Start of Data shown
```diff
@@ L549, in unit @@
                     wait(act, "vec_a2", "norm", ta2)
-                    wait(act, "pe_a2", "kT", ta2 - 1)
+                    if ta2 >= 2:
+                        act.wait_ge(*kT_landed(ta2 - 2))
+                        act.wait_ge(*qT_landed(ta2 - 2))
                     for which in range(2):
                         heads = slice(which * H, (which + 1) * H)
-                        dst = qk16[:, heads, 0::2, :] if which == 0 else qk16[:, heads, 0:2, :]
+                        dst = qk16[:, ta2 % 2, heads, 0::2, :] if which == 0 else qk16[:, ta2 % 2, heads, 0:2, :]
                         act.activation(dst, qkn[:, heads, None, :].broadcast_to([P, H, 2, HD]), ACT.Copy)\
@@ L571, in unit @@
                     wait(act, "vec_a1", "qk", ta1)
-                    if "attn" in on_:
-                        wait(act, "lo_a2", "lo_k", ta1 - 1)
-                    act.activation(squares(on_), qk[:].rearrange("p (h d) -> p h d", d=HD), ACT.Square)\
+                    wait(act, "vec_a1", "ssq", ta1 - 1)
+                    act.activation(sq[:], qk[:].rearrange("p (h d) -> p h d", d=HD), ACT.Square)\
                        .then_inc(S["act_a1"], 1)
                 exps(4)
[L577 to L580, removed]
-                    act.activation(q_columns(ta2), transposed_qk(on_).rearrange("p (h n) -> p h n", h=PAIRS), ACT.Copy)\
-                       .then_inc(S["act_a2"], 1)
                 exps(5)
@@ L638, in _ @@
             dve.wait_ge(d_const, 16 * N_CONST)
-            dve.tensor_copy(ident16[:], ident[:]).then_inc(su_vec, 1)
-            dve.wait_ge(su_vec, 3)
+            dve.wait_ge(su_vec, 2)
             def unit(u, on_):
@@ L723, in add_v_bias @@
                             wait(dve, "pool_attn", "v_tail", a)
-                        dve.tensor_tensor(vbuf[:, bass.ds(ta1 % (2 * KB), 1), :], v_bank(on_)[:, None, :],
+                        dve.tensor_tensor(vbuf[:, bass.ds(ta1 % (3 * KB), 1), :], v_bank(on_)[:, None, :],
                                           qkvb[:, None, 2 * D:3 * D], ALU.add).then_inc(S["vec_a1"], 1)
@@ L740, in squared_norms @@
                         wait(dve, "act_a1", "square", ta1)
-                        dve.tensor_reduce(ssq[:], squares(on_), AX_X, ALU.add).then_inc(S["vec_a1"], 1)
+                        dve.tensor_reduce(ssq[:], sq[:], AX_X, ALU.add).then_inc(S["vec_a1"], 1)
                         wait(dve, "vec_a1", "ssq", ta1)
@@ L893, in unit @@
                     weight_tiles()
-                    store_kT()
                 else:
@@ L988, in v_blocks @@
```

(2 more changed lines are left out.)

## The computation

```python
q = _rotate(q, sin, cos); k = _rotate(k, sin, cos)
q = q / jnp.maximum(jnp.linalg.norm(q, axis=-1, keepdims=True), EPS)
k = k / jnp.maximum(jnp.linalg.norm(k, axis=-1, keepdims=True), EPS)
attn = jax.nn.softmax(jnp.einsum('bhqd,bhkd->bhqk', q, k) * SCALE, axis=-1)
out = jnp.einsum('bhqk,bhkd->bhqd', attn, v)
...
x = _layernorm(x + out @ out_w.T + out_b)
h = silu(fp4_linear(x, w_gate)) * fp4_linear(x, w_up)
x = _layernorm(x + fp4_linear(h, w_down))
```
End of Data shown
▶ [How to complete this task] Whenever a line includes the word "squares", pull it out of the entries.

▶ [Result of the exercise]
-                    act.activation(squares(on_), qk[:].rearrange("p (h d) -> p h d", d=HD), ACT.Square)\
-                        dve.tensor_reduce(ssq[:], squares(on_), AX_X, ALU.add).then_inc(S["vec_a1"], 1)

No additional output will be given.